### Assigned task
Keyword search on "entries": report each line of the records that contains it.

### Given records

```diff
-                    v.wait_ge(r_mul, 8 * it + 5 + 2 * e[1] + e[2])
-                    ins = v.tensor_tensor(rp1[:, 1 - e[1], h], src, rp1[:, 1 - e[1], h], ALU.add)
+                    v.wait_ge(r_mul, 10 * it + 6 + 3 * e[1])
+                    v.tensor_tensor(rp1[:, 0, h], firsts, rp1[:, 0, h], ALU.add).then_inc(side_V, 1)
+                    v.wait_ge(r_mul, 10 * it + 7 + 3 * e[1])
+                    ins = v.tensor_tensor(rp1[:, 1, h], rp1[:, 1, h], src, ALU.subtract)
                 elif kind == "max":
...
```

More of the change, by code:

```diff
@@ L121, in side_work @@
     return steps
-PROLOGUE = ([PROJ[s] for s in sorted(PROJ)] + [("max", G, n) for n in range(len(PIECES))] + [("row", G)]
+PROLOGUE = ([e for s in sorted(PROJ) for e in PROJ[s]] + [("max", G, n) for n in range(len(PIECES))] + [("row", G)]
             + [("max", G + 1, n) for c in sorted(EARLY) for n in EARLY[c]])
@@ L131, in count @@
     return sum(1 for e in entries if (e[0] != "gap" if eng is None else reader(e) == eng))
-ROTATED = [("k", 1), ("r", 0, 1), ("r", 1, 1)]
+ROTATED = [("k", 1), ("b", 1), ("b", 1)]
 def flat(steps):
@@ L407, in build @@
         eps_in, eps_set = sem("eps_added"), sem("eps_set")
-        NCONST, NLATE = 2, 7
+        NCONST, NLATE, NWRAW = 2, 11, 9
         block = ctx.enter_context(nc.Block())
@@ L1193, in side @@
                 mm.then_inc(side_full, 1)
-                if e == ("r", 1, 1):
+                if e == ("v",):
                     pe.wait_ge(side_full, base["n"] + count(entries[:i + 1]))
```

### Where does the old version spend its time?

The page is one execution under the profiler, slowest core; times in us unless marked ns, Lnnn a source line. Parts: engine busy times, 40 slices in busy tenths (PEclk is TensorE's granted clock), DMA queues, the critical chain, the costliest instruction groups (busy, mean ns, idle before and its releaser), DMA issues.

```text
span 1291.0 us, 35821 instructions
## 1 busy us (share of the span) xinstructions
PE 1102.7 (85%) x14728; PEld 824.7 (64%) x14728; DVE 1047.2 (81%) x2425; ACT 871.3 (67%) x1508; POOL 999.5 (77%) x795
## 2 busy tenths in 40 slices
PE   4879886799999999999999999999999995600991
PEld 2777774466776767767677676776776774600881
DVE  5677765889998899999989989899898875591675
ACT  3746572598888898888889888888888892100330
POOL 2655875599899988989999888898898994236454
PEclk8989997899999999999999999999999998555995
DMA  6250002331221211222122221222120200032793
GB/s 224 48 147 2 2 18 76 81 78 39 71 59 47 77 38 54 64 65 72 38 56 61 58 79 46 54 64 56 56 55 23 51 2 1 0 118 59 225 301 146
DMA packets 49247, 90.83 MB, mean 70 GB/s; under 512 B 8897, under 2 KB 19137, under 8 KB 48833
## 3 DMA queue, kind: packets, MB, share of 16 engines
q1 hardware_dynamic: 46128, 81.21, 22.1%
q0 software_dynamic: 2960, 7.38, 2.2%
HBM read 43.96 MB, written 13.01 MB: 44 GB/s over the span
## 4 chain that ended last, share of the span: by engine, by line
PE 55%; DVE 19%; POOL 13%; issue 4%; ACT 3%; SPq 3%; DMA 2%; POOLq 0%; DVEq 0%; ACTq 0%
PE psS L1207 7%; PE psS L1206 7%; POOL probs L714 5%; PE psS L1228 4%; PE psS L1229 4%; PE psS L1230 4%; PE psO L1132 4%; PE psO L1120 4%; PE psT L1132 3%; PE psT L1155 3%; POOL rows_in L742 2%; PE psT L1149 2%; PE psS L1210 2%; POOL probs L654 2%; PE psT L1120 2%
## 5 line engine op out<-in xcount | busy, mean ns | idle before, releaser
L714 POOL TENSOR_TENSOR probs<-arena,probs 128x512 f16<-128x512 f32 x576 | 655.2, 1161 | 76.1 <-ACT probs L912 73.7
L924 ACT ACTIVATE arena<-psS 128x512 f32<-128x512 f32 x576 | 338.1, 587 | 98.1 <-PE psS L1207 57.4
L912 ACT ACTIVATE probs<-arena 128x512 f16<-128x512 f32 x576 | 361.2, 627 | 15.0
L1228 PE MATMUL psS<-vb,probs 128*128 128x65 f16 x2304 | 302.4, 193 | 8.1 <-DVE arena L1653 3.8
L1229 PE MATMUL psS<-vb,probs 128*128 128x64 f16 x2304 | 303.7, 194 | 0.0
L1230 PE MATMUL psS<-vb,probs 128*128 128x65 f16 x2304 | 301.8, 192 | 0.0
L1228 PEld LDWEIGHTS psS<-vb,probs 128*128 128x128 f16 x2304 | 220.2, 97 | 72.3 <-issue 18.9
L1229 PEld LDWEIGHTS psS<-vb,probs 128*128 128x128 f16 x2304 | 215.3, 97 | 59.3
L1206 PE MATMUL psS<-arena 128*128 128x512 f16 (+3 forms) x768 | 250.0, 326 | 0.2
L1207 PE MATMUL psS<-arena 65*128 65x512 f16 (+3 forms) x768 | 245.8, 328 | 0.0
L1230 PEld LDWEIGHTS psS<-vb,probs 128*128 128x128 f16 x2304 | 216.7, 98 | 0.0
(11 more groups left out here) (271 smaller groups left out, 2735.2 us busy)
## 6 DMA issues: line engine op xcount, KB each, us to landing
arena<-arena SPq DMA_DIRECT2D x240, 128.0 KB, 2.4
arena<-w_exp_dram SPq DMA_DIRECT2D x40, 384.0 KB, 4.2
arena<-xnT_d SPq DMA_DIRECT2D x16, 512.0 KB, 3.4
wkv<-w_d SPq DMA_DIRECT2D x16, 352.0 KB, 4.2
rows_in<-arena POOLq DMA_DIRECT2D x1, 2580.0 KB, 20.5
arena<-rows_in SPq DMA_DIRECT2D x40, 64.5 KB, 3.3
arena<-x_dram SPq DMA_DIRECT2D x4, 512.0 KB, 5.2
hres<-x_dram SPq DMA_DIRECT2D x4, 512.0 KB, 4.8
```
---
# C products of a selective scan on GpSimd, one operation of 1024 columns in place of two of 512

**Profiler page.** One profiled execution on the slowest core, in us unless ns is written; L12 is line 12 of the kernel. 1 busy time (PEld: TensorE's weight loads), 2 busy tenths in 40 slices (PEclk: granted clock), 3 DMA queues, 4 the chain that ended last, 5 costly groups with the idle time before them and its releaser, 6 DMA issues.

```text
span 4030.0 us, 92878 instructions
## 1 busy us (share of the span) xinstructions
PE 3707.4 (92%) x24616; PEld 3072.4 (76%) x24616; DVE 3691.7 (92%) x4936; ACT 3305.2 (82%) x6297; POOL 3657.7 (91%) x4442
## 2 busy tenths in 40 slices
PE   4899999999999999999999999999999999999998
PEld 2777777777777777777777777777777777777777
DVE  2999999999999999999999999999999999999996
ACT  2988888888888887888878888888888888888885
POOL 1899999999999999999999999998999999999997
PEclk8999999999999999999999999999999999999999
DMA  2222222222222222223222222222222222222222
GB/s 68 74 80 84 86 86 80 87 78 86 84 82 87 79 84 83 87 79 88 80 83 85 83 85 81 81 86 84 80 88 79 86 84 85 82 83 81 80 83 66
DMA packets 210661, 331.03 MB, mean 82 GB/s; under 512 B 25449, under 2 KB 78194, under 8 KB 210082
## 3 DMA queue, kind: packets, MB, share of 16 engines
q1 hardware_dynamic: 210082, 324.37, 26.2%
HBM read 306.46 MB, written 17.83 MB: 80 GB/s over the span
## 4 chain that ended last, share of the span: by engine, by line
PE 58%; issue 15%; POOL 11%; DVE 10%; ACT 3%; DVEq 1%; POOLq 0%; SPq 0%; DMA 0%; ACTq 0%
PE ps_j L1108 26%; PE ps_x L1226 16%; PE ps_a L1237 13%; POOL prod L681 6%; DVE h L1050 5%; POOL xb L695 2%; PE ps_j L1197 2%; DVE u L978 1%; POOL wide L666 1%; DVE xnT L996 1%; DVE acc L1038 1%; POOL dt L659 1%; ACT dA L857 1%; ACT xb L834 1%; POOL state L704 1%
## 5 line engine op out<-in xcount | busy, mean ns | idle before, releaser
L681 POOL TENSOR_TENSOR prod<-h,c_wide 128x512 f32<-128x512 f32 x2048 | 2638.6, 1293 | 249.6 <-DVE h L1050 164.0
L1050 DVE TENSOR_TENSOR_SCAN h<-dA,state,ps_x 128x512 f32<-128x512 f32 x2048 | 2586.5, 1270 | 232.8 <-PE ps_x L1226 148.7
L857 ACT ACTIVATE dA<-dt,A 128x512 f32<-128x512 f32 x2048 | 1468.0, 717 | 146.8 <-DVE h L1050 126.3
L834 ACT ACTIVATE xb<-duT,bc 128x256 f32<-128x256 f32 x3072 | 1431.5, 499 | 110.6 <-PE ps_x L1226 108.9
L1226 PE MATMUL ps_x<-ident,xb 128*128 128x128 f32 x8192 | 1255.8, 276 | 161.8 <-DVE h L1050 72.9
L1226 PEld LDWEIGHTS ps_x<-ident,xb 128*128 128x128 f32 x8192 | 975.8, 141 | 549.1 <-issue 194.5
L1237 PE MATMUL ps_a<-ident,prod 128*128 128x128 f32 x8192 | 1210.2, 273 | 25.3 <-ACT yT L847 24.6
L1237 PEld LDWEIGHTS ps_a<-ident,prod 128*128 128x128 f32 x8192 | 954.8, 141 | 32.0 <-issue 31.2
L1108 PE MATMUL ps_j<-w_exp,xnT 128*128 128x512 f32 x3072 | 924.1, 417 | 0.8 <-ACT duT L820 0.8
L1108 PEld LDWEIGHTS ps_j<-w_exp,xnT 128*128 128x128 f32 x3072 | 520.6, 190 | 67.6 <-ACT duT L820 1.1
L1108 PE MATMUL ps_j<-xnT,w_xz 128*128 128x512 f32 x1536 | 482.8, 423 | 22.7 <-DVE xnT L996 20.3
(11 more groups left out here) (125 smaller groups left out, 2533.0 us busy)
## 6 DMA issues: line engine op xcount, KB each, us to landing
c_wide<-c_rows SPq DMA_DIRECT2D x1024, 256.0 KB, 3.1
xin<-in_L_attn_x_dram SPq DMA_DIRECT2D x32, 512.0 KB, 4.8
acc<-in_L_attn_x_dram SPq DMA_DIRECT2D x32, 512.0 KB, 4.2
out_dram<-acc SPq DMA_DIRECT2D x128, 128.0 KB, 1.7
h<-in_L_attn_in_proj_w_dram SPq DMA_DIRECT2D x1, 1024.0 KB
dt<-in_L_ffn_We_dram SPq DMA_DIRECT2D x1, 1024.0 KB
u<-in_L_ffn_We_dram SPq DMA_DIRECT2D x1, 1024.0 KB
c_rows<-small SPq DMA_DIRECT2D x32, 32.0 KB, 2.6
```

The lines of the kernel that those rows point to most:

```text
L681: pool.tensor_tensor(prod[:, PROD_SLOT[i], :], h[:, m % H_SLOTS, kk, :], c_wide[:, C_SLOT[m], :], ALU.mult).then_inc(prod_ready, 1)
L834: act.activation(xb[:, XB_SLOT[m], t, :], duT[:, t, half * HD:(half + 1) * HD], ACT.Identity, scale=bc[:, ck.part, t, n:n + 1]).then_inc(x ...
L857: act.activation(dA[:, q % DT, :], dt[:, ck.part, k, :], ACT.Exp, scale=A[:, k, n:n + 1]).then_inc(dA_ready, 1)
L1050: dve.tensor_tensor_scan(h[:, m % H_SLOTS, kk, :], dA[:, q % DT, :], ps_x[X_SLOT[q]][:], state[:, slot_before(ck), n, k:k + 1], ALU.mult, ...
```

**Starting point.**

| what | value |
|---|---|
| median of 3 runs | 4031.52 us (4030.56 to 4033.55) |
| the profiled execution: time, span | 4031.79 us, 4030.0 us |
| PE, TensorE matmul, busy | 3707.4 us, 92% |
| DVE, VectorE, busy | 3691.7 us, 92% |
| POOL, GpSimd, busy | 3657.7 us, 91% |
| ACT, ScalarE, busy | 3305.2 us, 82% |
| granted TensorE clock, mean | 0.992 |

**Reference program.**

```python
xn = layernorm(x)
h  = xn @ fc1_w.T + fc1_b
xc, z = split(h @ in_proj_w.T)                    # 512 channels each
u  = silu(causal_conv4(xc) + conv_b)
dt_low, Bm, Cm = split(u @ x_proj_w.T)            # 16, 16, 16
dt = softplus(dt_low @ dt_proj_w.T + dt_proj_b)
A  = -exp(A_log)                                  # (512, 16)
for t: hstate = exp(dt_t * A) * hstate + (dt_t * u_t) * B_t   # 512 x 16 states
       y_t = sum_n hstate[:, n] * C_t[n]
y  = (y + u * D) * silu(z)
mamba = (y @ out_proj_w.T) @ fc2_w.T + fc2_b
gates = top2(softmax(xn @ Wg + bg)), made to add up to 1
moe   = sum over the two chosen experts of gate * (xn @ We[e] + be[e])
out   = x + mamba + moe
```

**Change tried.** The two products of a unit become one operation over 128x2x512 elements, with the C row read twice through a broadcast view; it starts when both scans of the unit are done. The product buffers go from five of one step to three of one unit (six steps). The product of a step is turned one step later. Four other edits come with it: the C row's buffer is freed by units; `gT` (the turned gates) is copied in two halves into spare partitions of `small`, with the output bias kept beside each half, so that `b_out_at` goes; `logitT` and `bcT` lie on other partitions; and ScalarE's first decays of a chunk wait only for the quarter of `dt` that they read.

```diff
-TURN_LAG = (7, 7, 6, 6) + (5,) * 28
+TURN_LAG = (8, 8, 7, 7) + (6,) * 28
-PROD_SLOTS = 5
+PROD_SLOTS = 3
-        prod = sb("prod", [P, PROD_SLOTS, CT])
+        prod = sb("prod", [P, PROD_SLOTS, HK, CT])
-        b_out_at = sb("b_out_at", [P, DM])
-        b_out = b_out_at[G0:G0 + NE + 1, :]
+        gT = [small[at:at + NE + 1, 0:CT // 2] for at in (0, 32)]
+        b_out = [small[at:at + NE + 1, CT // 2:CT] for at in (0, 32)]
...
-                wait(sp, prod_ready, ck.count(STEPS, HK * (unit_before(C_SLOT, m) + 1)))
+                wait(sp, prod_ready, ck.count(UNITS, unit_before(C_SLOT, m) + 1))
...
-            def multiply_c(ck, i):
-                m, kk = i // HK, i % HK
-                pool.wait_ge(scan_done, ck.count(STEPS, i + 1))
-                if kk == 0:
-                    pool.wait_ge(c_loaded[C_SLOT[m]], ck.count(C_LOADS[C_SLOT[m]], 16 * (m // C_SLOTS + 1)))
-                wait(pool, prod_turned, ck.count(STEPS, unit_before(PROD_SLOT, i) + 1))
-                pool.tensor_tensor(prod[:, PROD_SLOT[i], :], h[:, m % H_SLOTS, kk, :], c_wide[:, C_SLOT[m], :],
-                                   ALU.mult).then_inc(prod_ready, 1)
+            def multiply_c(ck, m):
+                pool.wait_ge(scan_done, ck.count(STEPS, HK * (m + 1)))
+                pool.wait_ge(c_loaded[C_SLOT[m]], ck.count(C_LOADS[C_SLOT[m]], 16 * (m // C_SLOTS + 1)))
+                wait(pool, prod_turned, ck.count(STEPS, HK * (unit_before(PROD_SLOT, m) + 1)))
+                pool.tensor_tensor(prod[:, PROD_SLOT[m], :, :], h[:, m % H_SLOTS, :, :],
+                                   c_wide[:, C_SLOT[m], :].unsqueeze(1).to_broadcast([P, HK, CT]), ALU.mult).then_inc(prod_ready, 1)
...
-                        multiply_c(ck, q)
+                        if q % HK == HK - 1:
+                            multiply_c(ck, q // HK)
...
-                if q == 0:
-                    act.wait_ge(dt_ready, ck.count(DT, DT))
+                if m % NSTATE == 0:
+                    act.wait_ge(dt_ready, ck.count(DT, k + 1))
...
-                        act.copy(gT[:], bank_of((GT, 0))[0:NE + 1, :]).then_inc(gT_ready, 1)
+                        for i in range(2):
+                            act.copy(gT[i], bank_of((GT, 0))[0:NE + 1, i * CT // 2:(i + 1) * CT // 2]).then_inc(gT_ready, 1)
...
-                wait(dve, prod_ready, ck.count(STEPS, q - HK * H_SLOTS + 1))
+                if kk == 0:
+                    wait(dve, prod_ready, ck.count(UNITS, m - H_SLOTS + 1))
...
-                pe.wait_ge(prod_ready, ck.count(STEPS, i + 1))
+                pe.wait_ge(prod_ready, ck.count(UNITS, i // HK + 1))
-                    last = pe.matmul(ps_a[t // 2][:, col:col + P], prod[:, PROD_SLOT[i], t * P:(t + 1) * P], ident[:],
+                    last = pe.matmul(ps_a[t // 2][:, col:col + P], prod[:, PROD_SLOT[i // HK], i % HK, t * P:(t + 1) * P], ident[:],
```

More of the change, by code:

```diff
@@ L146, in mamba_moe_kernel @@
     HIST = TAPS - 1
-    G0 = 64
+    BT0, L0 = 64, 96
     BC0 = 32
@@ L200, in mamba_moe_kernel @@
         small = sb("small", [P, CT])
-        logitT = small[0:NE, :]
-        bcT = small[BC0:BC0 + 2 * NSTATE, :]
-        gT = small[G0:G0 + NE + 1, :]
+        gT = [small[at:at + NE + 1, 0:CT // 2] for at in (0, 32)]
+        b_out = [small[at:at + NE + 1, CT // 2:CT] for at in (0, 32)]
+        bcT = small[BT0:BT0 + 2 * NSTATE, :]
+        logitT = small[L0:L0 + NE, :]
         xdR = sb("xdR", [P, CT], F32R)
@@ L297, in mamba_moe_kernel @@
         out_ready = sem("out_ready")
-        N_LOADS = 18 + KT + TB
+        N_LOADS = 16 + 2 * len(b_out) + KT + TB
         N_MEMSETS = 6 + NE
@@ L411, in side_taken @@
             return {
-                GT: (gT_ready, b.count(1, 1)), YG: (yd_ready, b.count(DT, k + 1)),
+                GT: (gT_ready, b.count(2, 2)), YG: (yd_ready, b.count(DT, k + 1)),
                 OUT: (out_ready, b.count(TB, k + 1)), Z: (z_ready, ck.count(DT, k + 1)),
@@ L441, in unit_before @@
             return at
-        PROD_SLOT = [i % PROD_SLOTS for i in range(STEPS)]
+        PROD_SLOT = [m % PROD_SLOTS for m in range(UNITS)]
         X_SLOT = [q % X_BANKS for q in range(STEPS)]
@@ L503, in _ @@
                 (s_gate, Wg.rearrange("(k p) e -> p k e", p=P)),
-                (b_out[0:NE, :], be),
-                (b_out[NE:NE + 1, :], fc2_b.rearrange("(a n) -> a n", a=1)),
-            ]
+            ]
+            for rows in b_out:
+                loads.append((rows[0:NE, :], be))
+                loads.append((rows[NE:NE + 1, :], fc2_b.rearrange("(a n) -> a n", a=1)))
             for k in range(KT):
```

### Result for this exercise
     return sum(1 for e in entries if (e[0] != "gap" if eng is None else reader(e) == eng))
                     pe.wait_ge(side_full, base["n"] + count(entries[:i + 1]))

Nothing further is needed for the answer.